• **Your goal**
Determine how many lines in the entries below contain "spent", and output that number alone.

___ Material shown

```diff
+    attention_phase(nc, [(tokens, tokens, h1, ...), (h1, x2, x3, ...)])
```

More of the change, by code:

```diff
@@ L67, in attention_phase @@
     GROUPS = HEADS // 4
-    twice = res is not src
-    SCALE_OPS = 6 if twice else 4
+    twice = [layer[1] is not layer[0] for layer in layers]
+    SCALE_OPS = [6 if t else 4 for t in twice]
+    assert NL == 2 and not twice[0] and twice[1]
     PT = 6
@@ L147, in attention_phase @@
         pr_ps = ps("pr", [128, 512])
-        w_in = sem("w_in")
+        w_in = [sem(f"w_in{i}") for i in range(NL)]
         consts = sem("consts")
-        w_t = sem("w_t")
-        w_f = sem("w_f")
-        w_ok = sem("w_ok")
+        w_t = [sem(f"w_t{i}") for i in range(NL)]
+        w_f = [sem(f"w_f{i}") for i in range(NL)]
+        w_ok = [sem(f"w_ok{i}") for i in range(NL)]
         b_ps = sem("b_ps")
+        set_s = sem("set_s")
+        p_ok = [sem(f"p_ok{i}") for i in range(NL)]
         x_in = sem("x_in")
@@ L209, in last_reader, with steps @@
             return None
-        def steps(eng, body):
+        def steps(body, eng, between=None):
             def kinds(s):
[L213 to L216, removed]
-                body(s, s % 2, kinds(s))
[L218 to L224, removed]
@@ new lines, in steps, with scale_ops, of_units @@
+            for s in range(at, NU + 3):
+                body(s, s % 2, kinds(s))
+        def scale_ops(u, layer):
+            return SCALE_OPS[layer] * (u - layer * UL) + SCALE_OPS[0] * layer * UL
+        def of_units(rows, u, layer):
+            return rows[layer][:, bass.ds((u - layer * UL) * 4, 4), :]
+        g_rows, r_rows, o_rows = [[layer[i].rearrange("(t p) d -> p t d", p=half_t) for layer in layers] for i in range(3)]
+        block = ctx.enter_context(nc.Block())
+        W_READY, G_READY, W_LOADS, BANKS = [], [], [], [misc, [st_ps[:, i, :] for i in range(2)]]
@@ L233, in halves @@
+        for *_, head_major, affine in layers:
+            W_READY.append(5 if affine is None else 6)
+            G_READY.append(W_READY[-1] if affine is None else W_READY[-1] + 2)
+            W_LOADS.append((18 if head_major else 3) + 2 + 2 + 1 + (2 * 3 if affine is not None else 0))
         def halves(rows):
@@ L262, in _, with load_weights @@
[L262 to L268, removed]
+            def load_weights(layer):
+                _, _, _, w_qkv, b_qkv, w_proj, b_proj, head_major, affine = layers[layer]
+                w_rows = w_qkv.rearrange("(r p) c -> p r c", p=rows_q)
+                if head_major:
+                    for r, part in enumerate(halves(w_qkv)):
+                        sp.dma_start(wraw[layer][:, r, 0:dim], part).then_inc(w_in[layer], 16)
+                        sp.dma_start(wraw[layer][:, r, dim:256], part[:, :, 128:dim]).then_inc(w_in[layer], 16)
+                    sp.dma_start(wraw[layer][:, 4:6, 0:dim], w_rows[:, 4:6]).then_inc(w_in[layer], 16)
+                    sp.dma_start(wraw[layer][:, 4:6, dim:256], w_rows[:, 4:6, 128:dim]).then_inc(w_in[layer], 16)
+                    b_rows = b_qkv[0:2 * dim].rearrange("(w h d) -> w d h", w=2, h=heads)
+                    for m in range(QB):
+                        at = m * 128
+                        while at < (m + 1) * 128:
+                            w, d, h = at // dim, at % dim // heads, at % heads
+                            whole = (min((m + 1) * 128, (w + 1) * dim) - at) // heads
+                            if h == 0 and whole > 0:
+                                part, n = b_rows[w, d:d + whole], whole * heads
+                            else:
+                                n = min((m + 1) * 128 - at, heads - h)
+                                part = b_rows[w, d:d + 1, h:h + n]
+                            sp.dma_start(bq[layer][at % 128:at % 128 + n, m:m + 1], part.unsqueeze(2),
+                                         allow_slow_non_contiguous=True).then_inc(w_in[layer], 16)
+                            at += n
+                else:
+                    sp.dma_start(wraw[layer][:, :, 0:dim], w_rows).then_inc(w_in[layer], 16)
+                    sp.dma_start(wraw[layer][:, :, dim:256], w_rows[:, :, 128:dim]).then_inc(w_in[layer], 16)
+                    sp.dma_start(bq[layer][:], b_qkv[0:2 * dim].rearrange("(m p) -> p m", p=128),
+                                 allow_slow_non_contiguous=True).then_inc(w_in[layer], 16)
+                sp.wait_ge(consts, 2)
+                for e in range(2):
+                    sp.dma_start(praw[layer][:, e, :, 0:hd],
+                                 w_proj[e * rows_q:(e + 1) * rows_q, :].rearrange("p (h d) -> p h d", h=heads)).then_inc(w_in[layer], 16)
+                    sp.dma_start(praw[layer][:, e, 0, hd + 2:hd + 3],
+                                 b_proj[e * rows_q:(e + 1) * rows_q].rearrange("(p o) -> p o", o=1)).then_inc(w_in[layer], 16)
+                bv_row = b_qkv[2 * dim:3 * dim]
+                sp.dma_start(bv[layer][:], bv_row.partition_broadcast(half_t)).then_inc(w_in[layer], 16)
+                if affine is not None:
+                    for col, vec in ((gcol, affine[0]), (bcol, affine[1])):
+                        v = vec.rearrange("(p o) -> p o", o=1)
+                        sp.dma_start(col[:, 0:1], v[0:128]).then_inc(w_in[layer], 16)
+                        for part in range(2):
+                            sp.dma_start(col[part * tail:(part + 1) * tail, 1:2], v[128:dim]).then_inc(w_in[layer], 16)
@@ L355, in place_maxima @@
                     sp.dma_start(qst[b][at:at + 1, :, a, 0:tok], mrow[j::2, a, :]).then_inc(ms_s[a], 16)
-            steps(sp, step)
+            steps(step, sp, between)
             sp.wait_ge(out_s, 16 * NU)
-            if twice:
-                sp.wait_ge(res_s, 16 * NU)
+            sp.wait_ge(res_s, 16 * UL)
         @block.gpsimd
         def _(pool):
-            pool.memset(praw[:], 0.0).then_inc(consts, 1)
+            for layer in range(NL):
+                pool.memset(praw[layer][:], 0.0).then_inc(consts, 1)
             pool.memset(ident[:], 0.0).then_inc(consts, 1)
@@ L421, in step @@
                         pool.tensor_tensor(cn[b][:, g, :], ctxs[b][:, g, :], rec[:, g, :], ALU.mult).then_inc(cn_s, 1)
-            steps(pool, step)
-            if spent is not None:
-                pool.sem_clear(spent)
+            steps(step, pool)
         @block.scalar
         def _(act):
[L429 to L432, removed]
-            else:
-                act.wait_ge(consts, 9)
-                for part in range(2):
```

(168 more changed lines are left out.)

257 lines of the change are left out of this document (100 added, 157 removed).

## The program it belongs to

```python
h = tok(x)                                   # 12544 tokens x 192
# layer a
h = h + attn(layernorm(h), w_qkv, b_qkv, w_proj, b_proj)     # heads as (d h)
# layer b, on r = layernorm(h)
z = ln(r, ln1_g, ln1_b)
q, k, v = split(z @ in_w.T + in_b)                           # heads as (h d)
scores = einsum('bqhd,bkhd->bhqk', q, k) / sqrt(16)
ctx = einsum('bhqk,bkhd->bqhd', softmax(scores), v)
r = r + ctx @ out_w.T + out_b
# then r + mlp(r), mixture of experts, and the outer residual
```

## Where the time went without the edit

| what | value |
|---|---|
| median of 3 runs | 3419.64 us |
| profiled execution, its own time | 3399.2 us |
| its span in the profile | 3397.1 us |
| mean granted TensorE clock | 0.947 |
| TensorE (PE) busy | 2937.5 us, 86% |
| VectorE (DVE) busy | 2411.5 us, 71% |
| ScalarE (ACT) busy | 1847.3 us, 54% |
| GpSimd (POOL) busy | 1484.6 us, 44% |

______

• **Problem solution**
2